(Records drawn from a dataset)
....................

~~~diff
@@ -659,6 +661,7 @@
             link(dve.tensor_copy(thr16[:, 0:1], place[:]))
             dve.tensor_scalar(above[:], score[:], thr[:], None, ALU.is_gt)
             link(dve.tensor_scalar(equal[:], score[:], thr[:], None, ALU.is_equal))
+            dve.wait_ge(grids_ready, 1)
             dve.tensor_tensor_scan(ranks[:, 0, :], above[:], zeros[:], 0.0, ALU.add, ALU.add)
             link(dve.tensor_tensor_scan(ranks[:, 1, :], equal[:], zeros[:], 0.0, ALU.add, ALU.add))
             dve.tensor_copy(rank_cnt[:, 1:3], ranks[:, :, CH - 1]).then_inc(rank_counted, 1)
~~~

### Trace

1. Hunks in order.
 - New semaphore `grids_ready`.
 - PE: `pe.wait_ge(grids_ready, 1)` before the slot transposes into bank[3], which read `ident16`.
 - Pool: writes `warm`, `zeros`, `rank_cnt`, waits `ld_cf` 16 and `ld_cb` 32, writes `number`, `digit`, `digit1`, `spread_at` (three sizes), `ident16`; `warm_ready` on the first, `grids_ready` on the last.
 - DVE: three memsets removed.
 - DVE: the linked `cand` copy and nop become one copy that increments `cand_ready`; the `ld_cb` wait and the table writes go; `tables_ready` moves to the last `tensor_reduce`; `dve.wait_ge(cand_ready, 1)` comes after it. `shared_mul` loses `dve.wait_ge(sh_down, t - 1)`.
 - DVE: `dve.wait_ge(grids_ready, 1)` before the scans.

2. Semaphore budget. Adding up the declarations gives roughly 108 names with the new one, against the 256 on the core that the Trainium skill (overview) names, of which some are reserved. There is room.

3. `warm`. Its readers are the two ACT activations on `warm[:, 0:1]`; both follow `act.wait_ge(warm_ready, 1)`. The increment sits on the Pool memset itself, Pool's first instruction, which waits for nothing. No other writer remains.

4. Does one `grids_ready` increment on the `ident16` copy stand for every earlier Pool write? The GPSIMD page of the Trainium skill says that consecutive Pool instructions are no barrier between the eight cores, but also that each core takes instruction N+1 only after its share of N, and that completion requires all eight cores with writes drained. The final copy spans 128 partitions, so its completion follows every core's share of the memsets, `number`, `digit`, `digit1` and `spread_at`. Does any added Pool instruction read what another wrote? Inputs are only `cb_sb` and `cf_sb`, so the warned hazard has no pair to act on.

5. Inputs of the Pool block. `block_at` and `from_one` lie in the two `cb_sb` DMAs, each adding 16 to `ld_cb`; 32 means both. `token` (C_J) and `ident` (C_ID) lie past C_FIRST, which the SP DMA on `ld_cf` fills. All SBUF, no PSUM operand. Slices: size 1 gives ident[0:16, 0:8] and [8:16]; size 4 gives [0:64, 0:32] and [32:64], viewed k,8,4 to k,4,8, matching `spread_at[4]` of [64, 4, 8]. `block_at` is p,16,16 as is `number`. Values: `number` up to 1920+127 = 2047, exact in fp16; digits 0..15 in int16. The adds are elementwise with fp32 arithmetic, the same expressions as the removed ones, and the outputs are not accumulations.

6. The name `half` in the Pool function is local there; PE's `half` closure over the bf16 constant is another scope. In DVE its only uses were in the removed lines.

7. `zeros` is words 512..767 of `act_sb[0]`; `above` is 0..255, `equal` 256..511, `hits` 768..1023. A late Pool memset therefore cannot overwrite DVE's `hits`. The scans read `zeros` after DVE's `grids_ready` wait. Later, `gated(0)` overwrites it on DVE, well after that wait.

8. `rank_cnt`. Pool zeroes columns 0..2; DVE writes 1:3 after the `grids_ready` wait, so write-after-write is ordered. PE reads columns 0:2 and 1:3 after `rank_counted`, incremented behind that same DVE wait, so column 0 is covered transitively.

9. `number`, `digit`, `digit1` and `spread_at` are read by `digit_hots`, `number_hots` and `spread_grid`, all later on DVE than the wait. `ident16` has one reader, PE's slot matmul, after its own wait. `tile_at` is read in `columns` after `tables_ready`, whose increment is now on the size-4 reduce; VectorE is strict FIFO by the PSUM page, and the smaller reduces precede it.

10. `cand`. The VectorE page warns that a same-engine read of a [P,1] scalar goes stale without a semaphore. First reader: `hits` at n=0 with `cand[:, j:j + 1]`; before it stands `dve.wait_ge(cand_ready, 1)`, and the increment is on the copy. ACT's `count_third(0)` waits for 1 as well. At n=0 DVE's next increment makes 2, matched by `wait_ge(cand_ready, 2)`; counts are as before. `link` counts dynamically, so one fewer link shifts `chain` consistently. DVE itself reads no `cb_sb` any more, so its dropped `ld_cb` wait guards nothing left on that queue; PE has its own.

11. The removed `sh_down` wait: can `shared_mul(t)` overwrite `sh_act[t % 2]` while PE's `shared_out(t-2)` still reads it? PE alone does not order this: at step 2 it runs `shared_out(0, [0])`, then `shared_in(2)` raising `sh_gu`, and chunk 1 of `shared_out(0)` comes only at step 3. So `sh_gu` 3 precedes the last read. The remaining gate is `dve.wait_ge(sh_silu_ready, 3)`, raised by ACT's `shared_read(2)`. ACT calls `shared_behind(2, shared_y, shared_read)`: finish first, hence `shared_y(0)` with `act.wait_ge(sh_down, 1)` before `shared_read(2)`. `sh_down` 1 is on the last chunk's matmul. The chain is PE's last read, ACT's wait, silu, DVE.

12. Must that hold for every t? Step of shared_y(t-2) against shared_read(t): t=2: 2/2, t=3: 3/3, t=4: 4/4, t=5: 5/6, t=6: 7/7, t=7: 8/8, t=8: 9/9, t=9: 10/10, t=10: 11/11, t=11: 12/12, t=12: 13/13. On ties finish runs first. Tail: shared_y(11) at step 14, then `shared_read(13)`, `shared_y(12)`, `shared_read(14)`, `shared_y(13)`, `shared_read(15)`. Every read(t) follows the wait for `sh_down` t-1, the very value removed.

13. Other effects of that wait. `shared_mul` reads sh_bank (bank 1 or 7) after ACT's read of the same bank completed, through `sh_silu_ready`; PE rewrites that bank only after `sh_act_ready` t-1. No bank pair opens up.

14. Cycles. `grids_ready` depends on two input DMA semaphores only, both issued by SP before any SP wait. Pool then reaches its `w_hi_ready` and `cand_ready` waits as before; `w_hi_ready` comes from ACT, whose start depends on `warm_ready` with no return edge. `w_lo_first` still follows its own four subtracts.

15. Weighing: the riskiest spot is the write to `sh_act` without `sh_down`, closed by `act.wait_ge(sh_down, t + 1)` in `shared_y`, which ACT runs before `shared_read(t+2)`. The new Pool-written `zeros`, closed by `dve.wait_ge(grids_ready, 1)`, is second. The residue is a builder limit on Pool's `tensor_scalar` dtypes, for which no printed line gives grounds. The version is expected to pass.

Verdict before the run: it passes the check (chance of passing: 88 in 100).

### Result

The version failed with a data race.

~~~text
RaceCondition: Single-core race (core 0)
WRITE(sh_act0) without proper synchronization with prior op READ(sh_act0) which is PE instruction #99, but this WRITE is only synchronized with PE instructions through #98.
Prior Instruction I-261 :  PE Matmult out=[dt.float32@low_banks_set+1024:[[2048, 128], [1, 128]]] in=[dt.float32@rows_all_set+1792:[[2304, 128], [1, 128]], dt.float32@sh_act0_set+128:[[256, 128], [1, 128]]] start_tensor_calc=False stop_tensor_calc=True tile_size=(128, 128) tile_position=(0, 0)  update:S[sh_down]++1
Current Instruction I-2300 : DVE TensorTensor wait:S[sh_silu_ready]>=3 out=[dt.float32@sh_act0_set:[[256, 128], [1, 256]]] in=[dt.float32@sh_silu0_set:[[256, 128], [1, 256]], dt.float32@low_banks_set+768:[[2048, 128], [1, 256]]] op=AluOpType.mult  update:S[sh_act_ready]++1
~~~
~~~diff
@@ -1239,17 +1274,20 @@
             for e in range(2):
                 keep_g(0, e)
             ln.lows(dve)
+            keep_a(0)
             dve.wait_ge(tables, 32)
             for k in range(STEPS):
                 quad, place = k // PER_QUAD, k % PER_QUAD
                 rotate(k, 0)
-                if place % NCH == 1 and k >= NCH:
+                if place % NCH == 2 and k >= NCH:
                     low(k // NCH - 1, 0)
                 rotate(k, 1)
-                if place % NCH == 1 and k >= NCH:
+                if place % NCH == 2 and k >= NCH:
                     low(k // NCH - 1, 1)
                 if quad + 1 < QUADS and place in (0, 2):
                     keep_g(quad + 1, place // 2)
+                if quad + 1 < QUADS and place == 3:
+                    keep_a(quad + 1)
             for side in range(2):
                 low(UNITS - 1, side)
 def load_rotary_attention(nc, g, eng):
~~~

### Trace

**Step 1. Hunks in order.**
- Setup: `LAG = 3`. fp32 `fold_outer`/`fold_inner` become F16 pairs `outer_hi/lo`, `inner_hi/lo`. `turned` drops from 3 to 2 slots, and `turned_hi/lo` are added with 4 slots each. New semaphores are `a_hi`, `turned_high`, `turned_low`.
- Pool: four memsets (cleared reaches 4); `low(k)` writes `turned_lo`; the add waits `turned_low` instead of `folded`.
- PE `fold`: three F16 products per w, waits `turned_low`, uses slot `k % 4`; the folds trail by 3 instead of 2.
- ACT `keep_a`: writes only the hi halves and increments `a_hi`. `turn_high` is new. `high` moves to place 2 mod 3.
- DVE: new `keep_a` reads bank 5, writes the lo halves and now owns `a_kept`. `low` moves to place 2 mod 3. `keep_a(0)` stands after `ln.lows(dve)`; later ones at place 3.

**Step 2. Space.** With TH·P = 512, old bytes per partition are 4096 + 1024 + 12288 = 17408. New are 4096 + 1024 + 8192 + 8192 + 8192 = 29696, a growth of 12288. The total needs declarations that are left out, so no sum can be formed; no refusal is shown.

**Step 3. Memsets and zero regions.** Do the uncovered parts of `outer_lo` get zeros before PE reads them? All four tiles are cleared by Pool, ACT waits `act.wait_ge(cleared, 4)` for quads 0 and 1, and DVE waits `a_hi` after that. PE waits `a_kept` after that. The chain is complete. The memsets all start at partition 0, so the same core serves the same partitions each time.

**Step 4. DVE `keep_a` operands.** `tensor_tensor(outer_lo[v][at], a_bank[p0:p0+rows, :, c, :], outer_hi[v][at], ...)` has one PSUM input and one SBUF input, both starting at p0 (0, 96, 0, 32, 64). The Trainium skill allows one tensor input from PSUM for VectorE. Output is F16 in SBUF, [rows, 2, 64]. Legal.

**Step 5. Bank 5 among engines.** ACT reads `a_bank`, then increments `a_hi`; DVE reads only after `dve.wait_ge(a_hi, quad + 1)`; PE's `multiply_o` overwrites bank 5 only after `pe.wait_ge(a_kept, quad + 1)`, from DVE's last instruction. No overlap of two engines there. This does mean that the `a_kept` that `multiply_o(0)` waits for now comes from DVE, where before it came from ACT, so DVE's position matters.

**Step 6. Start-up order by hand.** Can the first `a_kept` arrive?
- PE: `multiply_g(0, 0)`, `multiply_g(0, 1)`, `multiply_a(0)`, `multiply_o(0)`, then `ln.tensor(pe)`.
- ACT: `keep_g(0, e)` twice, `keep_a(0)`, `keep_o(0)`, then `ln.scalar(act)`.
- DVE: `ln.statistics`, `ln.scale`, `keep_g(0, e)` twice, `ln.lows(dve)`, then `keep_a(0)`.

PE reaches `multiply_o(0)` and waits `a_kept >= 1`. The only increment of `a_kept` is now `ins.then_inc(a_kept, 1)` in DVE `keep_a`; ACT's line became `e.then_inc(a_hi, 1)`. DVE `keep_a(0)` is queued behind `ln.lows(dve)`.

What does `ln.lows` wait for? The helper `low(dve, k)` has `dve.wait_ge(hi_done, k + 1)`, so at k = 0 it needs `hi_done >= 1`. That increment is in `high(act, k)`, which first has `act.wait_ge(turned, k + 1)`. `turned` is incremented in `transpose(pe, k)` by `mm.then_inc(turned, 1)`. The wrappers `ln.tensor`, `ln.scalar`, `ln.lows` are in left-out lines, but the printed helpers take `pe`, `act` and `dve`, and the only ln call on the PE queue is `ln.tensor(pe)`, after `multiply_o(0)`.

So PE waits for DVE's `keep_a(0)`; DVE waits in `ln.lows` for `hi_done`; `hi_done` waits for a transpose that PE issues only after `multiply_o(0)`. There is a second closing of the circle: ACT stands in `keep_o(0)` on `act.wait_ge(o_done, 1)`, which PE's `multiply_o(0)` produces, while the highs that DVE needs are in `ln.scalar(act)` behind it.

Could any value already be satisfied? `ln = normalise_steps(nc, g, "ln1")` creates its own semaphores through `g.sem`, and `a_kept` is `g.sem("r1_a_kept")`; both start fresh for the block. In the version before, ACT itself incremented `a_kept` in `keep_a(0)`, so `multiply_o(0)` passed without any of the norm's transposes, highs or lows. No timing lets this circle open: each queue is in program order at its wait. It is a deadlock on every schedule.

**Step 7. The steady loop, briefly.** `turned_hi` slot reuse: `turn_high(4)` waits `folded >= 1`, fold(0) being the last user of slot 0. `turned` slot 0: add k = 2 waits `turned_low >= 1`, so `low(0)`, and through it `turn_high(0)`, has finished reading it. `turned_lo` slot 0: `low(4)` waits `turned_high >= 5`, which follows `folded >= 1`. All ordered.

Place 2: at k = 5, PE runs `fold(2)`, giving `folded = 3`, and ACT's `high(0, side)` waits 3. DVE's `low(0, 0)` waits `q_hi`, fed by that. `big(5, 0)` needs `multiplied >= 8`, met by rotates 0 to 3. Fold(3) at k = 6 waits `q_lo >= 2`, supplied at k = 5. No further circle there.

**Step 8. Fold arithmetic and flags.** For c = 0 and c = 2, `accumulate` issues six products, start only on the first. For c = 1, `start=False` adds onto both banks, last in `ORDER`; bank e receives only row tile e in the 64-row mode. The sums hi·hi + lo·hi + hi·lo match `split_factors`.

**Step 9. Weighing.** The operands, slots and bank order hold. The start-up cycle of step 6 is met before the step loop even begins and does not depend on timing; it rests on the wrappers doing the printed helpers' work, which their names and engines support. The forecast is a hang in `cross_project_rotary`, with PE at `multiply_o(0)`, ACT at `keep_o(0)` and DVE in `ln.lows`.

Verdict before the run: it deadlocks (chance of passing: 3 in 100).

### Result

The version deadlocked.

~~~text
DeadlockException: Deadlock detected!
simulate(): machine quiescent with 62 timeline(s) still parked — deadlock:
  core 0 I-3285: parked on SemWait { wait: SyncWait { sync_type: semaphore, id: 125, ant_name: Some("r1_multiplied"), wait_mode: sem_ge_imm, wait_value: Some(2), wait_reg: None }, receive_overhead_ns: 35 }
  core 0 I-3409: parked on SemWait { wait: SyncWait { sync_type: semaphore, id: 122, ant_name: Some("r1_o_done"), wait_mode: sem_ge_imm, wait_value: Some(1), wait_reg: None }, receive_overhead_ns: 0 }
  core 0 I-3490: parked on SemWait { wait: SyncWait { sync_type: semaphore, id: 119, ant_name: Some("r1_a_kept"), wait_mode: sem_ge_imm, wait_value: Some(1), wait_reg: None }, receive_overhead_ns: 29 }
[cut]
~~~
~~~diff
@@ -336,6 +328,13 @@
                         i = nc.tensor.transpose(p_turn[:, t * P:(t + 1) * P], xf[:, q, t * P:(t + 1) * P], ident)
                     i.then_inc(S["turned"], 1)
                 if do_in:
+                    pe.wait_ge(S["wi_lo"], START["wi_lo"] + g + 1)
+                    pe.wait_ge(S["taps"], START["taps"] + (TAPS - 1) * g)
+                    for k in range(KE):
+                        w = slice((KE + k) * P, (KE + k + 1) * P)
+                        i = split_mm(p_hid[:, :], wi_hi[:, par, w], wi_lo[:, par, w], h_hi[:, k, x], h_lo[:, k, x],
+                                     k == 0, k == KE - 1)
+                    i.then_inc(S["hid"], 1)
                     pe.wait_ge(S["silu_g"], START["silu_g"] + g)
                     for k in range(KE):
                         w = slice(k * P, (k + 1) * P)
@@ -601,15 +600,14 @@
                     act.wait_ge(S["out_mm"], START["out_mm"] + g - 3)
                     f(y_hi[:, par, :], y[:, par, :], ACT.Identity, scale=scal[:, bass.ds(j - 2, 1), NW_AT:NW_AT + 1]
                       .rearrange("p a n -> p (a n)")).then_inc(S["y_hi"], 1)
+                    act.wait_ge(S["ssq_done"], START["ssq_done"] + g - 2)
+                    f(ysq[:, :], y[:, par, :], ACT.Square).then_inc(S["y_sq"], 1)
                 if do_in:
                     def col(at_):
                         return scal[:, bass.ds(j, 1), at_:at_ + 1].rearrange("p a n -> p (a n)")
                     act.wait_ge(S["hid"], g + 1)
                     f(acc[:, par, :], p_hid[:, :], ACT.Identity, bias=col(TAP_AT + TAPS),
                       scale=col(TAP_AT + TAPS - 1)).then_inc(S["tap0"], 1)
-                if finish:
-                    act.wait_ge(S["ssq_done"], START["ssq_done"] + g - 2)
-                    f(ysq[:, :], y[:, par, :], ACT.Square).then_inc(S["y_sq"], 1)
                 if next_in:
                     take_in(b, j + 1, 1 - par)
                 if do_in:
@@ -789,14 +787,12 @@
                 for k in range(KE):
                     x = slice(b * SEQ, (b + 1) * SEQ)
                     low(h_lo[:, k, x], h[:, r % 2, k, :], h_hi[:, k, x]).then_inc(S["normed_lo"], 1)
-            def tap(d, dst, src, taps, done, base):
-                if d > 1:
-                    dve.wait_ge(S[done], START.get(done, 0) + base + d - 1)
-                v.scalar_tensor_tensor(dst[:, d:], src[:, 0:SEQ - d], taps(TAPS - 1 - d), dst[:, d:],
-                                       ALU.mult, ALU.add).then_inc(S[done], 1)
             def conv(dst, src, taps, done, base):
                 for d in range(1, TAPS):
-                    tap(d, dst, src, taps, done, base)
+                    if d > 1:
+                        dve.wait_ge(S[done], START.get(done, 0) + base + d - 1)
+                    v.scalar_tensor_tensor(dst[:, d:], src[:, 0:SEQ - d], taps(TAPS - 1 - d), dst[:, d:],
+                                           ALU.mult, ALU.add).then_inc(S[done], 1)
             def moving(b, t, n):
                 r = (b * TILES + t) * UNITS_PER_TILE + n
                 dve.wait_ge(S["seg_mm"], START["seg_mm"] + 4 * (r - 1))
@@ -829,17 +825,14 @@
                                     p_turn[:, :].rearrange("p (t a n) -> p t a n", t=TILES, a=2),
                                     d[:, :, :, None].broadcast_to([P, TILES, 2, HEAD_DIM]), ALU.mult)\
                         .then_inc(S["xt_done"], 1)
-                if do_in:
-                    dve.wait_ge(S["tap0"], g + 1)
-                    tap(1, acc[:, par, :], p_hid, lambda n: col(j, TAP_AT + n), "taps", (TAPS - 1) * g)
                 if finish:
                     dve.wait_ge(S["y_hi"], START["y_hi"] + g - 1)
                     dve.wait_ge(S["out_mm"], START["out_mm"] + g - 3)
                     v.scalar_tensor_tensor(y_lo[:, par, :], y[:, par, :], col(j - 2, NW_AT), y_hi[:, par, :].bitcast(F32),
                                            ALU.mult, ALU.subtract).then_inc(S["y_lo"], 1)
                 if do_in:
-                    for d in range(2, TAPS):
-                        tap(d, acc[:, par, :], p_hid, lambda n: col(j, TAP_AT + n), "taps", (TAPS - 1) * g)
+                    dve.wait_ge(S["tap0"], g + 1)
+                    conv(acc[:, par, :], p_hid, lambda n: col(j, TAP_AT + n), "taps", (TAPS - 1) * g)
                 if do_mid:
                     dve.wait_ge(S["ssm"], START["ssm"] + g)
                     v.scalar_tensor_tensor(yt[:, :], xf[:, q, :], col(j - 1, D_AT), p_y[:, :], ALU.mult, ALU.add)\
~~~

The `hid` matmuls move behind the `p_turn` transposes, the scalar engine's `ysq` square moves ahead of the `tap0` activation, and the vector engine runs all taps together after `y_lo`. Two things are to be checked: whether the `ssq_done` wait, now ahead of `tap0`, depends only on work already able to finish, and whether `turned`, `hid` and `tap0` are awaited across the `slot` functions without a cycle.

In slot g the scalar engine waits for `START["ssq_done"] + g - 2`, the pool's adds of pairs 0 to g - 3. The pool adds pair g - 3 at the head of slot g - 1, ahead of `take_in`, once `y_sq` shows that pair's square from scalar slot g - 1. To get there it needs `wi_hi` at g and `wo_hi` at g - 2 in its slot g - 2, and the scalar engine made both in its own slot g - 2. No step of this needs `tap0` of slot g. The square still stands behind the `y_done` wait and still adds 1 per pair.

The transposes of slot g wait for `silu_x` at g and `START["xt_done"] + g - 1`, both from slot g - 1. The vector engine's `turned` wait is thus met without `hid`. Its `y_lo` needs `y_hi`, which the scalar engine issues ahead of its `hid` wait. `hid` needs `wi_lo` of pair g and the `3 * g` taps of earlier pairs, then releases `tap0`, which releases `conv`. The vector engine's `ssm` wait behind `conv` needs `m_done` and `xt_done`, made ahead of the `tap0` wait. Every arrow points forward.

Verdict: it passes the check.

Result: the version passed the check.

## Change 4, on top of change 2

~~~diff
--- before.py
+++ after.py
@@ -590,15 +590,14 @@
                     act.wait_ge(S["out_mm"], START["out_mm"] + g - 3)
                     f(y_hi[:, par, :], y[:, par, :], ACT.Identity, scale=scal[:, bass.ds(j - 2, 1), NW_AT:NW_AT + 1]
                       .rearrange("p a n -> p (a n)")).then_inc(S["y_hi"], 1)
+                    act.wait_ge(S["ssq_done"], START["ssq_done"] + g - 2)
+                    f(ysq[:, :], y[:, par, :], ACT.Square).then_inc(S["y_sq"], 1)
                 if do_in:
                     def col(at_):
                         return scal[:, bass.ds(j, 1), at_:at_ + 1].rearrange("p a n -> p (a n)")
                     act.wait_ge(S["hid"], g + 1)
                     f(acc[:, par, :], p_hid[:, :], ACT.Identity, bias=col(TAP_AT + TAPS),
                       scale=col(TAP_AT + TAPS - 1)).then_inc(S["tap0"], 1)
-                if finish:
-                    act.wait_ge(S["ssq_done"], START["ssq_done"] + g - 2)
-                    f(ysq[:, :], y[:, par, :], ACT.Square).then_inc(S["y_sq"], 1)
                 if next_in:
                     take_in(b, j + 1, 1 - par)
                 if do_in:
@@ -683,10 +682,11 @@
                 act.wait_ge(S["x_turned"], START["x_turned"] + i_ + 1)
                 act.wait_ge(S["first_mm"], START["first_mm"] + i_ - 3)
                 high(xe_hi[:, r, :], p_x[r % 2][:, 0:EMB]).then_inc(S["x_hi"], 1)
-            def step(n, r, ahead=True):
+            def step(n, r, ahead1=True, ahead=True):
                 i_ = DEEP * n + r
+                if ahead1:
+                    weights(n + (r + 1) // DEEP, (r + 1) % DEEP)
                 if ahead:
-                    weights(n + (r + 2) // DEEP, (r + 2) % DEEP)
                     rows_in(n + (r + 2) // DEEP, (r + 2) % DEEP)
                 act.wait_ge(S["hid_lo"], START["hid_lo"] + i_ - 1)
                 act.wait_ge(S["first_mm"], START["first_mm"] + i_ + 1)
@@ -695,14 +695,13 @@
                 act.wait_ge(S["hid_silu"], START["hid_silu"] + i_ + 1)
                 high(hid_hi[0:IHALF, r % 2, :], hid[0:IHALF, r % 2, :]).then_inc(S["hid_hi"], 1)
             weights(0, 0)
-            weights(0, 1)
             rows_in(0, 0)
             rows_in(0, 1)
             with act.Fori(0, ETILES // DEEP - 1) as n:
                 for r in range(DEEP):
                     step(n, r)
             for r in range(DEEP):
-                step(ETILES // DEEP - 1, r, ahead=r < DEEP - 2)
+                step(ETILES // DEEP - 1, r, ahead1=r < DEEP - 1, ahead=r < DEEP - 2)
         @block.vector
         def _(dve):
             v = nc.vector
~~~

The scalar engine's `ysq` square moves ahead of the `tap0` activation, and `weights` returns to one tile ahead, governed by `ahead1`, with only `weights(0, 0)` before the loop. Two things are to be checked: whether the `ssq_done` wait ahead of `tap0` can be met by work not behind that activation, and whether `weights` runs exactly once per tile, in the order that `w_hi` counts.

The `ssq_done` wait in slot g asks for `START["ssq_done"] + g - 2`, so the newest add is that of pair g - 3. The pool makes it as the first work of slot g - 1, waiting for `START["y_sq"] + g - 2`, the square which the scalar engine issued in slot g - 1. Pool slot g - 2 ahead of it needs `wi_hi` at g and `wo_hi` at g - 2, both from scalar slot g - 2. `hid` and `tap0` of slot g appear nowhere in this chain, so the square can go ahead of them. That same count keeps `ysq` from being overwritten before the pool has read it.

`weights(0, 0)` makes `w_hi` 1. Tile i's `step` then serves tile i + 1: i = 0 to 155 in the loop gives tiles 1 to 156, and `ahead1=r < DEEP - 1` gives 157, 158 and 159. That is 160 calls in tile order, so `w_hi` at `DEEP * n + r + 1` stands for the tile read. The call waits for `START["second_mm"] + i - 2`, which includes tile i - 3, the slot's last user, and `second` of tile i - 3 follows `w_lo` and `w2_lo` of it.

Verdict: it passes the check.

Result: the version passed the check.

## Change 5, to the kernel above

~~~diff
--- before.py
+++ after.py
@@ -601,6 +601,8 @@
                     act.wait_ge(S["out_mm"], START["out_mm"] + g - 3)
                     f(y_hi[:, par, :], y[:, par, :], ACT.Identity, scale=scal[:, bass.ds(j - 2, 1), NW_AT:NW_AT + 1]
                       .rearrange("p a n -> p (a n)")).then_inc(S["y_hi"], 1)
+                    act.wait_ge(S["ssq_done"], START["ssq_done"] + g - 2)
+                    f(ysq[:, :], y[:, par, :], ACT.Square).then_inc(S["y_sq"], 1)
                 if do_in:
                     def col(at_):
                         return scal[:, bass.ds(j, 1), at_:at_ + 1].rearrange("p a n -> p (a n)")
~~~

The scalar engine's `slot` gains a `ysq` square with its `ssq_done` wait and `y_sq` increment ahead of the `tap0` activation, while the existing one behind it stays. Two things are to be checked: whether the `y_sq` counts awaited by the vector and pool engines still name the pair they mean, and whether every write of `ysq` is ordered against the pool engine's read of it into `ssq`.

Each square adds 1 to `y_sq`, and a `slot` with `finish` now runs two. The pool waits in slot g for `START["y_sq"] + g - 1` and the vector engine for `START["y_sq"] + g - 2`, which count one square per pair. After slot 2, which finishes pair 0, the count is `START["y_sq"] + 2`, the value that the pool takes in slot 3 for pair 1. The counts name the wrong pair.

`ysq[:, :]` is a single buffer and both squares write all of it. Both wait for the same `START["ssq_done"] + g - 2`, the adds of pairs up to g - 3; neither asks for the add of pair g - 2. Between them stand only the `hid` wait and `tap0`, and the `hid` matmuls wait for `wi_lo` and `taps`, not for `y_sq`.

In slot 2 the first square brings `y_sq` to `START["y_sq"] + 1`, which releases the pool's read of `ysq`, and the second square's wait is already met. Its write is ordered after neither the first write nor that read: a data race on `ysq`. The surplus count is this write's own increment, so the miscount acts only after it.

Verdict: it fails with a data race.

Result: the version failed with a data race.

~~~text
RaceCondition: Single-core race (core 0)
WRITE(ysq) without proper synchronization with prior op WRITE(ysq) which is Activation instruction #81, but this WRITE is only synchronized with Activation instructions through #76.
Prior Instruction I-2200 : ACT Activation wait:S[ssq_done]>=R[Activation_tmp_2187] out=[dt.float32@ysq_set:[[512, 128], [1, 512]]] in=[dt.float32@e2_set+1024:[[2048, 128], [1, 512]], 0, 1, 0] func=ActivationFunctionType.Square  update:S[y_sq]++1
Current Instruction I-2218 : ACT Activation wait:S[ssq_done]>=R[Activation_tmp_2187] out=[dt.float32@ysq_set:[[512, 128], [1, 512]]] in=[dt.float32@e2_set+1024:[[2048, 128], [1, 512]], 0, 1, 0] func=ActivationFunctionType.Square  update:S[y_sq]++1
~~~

....................

▶ PROBLEM DESCRIPTION
Copy the records above exactly, from the first line through the line containing "- New semaphore", and include nothing else.

▶ TASK SOLUTION
~~~diff
@@ -659,6 +661,7 @@
             link(dve.tensor_copy(thr16[:, 0:1], place[:]))
             dve.tensor_scalar(above[:], score[:], thr[:], None, ALU.is_gt)
             link(dve.tensor_scalar(equal[:], score[:], thr[:], None, ALU.is_equal))
+            dve.wait_ge(grids_ready, 1)
             dve.tensor_tensor_scan(ranks[:, 0, :], above[:], zeros[:], 0.0, ALU.add, ALU.add)
             link(dve.tensor_tensor_scan(ranks[:, 1, :], equal[:], zeros[:], 0.0, ALU.add, ALU.add))
             dve.tensor_copy(rank_cnt[:, 1:3], ranks[:, :, CH - 1]).then_inc(rank_counted, 1)
~~~

### Trace

1. Hunks in order.
 - New semaphore `grids_ready`.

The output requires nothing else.